Too much traffic in too-narrow freeways with too many one-lane interchanges.

Too much makeup and hairspray. I thought it went out of fashion in the early 90s.

And WHAT THE FUCK IS IT with all the country music? Sweet crack-smoking Houdini, I’m buying a pack of Oreos and a gallon of milk and is it too much to ask that I not be subjected to formulaic pop-country crap the whole time I’m in the store? If I hear one more offkey groan about your tender heart I’m going to stomp on it with SARS-encrusted soccer cleats. Just one tune by the Pixies. That’s all I ask for. Please. Just one.

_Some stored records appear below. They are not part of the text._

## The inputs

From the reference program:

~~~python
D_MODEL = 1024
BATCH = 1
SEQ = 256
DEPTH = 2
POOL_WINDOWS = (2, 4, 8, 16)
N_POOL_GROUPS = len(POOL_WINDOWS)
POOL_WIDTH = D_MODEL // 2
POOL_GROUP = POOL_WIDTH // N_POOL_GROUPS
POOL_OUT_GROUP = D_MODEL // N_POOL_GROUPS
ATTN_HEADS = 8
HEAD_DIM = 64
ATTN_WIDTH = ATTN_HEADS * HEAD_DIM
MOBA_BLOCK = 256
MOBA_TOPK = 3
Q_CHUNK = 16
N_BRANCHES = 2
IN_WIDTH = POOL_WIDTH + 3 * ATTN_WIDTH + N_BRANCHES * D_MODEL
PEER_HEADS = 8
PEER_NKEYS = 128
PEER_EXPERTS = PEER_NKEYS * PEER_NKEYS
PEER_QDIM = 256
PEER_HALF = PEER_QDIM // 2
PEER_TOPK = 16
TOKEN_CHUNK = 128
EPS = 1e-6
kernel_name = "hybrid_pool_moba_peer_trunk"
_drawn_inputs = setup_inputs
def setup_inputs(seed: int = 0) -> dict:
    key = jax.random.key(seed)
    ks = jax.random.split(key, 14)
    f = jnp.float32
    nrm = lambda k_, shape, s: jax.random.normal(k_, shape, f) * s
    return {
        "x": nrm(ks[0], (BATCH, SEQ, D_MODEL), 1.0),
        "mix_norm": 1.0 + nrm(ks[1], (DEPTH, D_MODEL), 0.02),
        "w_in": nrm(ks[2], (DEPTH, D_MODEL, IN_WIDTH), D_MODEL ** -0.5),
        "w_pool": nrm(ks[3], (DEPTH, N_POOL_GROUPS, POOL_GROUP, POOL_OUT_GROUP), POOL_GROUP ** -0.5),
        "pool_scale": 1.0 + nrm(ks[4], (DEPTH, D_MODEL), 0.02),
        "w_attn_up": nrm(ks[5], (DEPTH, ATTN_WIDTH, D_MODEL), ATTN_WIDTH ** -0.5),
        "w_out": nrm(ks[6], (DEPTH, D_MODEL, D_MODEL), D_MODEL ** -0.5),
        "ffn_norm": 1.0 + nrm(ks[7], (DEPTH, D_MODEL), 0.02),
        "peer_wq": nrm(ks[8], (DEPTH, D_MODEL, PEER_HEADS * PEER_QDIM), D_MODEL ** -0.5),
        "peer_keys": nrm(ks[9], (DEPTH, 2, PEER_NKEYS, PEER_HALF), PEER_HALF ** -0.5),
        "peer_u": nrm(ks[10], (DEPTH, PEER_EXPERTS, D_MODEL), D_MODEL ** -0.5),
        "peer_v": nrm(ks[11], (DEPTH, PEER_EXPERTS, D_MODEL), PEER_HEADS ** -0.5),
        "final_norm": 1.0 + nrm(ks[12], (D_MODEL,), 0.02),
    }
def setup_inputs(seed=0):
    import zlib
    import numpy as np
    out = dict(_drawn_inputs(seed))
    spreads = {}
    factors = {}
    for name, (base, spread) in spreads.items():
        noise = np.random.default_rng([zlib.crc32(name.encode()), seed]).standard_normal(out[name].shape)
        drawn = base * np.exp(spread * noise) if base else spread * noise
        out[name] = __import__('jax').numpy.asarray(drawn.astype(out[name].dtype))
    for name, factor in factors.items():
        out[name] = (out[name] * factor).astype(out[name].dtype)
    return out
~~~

While I sympathize with the o.p., I also have to agree with the statements above minus the understated vitrol. Some people really like living out in the pasture, droning on endlessly about their church activities, and comparing the haute cuisine of considering mediocre chain restaurants. If that’s not you, then you need to find some place more suited to your personality and interests before it sucks the life right out of you. I grew up in the central Midwest, in one of those indistinguishable little towns with a grain elevator and two competing churches, suffered through an adolescence of being taunted for reading and being a “college boooy”, kept to myself rather than participate in the typical leisure activities of shooting traffic signs, date-raping girls, harassing the few non-whites, and getting stones and stupid drunk at cornfield keggers, and got the hell out of there as quickly as I could, which was not nearly quick enough. I have no intention of ever going back there for anything longer than a funeral.

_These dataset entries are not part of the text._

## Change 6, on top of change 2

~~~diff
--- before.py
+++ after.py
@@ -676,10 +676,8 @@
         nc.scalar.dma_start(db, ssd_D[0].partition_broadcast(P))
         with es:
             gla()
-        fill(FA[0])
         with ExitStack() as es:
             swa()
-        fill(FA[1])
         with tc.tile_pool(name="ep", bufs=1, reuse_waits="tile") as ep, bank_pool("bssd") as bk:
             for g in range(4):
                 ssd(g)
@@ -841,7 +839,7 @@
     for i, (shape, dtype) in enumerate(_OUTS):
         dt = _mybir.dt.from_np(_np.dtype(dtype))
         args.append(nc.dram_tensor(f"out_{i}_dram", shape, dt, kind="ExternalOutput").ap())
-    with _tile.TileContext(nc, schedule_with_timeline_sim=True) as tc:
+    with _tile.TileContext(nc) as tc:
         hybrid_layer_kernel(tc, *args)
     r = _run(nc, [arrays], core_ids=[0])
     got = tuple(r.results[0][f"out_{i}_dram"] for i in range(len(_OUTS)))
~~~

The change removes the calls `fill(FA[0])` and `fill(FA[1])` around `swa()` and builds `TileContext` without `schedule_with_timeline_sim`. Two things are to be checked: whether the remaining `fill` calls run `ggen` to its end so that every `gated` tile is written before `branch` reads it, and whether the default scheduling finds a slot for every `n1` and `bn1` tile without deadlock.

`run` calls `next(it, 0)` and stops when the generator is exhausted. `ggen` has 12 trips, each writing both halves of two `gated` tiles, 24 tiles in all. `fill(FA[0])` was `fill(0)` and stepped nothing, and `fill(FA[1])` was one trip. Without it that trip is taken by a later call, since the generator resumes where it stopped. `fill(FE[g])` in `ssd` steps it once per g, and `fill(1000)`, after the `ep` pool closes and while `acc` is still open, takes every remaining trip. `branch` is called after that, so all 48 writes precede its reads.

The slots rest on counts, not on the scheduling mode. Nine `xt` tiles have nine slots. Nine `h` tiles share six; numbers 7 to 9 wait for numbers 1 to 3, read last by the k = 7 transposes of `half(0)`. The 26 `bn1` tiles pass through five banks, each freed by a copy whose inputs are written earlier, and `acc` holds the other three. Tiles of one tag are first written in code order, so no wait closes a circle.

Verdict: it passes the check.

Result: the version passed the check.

But hey, some people like it. And, as Long Time First Time notes, there are spots of variety and tolerance here and there, usually found in college towns that also have the virtue of supporting a wide variety of restaurants, museums, bookstores, and other amenities one won’t find in central Kansas.

Stranger

Dit-fucking-to. We are definitely the Midwest, but without the cow shit and or any of the other negatives. I think the OP’s problem is rural vs. city or suburban life.

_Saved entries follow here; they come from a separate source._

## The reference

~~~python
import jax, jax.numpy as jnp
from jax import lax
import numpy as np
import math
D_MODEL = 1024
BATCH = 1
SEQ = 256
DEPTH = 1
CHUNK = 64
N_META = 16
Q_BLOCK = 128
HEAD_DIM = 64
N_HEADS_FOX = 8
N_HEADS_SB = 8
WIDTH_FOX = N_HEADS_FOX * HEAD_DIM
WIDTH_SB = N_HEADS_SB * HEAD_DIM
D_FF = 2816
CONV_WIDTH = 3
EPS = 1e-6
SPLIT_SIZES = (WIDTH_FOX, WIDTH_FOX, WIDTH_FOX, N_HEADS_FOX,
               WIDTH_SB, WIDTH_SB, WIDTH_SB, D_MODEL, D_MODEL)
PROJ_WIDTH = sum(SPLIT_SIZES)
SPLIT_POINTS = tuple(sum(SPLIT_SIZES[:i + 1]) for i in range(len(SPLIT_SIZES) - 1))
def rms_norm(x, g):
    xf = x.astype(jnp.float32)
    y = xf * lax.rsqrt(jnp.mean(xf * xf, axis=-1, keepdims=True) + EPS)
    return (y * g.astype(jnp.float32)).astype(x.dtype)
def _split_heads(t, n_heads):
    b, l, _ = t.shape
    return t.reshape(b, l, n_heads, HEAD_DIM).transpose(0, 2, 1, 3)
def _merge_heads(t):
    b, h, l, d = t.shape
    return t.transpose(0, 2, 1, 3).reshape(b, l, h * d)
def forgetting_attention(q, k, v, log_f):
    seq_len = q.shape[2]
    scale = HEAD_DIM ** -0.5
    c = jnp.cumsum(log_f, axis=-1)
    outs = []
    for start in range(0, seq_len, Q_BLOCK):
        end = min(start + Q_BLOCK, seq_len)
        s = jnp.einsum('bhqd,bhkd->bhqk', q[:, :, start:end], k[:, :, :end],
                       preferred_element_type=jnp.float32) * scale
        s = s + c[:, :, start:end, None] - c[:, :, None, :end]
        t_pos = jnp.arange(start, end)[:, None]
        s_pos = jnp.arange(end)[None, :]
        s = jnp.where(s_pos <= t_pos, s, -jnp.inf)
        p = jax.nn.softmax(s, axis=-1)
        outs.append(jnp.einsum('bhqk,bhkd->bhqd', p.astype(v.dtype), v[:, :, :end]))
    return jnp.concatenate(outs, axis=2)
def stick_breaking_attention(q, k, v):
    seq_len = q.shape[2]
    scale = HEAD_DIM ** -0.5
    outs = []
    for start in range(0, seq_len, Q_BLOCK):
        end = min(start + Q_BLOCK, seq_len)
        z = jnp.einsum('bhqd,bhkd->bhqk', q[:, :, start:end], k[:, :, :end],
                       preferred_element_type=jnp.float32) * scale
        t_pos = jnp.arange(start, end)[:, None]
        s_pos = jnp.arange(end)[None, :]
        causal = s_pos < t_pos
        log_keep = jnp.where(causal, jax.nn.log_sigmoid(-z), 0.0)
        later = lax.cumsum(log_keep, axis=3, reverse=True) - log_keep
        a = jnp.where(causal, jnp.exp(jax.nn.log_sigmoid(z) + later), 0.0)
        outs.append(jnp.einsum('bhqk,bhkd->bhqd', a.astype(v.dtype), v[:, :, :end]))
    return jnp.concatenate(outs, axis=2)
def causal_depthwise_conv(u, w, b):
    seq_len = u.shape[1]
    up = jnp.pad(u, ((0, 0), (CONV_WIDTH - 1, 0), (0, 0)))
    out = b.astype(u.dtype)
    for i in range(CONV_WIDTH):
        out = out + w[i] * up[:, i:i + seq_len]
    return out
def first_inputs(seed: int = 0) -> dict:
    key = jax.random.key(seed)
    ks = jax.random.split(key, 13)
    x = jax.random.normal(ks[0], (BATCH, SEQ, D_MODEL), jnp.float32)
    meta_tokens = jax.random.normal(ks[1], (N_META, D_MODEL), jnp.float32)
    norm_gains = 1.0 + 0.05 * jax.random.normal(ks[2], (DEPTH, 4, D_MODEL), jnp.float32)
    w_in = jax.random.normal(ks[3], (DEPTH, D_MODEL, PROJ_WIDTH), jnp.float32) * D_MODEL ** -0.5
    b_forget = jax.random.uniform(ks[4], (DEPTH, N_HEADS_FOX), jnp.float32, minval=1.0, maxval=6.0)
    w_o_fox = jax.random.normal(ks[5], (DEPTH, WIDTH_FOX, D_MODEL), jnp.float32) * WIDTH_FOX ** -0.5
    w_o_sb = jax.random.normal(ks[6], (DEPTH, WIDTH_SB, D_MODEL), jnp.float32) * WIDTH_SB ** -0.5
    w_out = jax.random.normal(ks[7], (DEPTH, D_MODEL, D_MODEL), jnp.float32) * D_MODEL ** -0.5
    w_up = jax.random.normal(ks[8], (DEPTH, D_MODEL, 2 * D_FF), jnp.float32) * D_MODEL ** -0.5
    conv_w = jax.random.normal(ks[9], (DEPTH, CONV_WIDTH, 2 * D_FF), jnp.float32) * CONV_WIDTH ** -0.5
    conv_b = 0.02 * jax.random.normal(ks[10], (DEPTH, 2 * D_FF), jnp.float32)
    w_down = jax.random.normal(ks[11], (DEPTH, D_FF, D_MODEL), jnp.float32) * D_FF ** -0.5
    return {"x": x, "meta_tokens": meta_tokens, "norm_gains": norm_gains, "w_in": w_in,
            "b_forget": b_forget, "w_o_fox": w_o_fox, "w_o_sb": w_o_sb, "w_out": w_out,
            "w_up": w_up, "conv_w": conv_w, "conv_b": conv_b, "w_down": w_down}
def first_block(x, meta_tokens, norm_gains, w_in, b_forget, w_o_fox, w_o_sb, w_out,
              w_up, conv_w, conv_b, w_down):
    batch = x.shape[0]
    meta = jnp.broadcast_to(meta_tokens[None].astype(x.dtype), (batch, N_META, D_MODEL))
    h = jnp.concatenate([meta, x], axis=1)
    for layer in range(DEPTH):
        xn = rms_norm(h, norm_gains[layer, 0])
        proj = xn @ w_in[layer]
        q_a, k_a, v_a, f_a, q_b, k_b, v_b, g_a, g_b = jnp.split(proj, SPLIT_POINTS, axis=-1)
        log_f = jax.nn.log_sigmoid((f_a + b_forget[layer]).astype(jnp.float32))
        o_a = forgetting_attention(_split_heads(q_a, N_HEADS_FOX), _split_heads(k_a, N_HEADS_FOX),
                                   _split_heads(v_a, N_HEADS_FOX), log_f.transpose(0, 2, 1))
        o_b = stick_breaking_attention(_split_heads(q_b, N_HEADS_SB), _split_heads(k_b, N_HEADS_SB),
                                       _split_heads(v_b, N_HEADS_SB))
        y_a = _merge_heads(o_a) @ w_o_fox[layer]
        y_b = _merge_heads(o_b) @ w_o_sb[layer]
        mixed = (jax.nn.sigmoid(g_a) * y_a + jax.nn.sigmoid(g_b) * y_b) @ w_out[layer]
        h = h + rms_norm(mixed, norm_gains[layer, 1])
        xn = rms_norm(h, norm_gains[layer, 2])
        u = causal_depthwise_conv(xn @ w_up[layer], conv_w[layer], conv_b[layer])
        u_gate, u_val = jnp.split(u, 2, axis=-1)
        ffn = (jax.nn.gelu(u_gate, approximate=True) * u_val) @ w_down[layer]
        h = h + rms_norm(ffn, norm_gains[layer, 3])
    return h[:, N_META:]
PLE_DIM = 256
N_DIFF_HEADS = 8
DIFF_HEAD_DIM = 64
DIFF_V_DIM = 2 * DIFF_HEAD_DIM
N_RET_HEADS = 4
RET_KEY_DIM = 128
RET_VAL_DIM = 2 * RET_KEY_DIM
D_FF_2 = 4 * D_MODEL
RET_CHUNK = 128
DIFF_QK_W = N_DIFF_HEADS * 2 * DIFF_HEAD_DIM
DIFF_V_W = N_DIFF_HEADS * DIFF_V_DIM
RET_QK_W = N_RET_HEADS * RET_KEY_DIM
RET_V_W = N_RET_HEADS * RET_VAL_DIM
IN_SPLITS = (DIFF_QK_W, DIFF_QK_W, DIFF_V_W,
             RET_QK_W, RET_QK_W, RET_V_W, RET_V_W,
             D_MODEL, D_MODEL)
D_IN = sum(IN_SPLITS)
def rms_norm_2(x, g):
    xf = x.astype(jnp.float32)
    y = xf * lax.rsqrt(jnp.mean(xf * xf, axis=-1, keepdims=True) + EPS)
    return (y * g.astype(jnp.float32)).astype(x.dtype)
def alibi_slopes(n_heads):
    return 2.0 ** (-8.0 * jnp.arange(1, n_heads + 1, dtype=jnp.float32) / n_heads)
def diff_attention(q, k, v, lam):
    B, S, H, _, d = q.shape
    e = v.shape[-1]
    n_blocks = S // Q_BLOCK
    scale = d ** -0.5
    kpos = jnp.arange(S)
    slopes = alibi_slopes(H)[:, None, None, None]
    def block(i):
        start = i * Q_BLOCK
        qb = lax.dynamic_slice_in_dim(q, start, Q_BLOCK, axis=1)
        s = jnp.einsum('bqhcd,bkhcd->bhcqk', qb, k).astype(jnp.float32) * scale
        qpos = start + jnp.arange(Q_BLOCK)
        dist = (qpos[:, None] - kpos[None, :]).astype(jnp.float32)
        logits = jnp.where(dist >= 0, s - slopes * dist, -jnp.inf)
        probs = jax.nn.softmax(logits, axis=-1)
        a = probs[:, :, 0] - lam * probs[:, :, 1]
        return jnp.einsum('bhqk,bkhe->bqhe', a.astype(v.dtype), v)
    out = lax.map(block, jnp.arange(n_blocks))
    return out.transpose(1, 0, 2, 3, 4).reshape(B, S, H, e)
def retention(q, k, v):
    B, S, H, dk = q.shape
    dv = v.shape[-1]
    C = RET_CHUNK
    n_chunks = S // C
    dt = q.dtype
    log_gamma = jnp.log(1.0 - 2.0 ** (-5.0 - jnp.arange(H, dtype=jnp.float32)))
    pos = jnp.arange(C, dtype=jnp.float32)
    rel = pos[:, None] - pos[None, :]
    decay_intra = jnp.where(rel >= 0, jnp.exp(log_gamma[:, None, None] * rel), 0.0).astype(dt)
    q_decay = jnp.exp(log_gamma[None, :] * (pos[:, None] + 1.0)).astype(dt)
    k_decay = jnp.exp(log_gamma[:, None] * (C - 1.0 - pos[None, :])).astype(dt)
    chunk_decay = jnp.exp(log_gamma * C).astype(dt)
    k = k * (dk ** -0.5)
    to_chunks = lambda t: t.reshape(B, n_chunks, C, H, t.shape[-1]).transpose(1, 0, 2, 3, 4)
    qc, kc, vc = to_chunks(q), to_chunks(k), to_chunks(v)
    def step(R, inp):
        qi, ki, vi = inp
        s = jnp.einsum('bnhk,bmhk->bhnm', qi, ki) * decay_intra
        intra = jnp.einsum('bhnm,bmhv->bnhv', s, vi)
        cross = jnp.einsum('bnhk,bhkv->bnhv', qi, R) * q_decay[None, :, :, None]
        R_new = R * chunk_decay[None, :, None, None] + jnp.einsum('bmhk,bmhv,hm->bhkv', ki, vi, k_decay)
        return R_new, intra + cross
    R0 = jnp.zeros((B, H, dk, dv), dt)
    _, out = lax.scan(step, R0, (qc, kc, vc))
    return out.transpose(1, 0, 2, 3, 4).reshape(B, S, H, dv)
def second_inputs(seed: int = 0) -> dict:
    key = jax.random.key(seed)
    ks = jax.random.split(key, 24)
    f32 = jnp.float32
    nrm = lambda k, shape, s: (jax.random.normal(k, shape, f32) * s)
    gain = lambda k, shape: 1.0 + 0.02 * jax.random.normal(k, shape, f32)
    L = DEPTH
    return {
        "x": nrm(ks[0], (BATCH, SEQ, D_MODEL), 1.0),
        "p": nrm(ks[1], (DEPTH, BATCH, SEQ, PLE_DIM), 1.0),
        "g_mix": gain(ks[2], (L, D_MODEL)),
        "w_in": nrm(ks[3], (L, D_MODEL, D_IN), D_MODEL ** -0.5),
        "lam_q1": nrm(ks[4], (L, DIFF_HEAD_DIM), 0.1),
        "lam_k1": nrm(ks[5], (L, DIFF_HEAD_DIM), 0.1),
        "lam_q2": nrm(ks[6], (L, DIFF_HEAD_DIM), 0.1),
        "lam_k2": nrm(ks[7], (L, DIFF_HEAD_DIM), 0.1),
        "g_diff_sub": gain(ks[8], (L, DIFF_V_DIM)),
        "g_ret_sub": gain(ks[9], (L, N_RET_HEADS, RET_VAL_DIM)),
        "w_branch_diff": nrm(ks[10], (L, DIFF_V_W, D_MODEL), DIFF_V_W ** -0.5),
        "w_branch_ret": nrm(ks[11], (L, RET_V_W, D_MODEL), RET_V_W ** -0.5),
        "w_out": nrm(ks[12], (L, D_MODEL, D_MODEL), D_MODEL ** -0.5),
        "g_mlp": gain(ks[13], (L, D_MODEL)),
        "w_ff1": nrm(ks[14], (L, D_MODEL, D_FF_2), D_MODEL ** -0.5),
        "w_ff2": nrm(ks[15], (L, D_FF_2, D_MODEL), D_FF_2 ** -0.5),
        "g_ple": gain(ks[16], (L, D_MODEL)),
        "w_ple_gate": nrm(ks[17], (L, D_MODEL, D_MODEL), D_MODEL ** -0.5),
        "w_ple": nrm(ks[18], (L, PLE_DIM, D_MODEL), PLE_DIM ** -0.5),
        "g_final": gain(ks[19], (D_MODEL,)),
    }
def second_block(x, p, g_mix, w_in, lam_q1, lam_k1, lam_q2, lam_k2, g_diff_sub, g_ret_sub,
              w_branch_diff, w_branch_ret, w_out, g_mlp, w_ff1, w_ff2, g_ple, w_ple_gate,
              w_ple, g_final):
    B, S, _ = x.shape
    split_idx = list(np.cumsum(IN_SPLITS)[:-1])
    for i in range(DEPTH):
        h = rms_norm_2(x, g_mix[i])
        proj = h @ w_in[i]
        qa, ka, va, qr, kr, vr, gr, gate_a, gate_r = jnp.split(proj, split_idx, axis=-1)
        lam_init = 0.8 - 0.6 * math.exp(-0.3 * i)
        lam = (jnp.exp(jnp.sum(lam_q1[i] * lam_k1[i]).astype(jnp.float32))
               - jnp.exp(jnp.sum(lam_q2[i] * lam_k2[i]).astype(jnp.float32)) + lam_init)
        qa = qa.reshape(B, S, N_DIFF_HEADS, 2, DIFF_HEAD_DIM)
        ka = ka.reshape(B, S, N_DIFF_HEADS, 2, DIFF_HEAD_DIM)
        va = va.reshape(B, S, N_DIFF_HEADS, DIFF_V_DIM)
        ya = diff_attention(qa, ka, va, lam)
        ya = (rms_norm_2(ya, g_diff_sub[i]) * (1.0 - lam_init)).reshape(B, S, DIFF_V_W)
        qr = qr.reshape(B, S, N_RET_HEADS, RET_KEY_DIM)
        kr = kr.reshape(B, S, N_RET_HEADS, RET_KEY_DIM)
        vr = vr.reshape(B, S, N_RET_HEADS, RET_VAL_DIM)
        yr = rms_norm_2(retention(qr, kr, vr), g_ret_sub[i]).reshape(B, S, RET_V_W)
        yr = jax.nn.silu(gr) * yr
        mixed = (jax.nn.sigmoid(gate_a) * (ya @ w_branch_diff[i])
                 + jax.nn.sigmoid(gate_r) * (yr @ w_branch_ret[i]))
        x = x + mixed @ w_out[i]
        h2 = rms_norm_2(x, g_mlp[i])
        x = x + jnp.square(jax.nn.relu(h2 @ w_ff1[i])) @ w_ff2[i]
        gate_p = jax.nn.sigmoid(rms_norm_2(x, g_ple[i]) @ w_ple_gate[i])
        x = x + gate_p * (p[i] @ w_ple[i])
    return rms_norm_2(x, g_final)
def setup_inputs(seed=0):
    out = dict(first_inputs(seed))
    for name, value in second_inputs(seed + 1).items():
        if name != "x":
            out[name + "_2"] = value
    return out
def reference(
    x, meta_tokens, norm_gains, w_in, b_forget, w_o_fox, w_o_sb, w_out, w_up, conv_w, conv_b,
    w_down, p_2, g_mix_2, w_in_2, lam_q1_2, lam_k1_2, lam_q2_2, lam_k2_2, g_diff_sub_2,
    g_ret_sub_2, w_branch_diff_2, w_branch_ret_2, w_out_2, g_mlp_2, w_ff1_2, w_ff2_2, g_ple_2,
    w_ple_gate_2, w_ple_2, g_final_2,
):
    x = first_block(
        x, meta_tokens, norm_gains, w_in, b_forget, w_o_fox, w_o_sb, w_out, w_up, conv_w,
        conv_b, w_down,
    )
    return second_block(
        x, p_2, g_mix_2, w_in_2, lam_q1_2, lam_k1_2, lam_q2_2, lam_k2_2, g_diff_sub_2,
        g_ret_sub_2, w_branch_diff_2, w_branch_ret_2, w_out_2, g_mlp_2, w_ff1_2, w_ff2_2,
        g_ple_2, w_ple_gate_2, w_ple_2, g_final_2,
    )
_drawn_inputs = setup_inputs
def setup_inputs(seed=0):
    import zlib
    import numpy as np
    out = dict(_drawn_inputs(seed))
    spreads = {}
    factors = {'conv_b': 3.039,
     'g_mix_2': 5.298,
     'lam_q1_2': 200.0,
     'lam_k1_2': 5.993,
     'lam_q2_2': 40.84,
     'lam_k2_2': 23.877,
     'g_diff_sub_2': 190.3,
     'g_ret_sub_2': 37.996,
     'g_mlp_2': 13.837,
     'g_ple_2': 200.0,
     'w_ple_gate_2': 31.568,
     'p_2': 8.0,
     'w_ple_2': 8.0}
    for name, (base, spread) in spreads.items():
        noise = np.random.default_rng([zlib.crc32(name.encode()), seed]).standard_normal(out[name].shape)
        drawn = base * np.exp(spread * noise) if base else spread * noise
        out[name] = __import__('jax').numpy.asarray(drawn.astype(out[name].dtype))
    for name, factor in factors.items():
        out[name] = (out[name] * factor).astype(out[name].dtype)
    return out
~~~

Exactly. This same diatribe could have been written about a rural town in Texas, South Carolina, Nevada or Oregon.

I assure you, it’s not just Chicago. Madison, WI is a fairly small city, population wise, but the experience here is the antithesis of the OP’s.

Educated, friendly, mostly liberal people, in a beautiful natural setting. Arts, culture, funky little restaurants and coffeehouses, bike trails and running paths everywhere.

Moved here from the East Coast abotu 4 years ago, and I am NEVER going back. I’ve got the best of East Coast living, and none of the traffic, attitude or expensive cost of living.

And beer and cheese. Lots of beer and cheese.

There’s lots of great towns and smallish cities throughout Wisco, Minnie Soda, and (northern) Iowa.

Did I mention the beer and cheese?

Madison isn’t really in the Midwest. It’s a small neighborhood just south of Berkeley, CA that is attached to central Wisconsin via a hyperspace bypass. Great town (if only the had mountains…sigh), but not at all representative of the areas adjacent to it, or indeed, the bulk of the Midwest.

Stranger

It’s been a quiet week in Lake Wobegon…

When I start reading this, I was prepared to slam you. But, as much as I love Texas, I have to agree with you.

Wait a minute. Isn’t the OP actually living in Texas? When did they move Texas to the Midwest?

Well, I’m an outsider (from way outside), living in Columbus, Ohio.

What I don’t like:
The flat scenery (unless you drive east or south from here).
Some of the blandness – though not everything is bland.
The lack of public transport.

What I do like:
The politeness, including the polite drivers.
The quirkiness, and odd bits of history that you find – like a liberator of Bulgaria in a small town in southeast Ohio.
A variety of immigrant cultures, at least where I live, where I’m close to Chinese, Japanese, Indian. Middle Eastern and Mexican grocery stores – not just restaurants.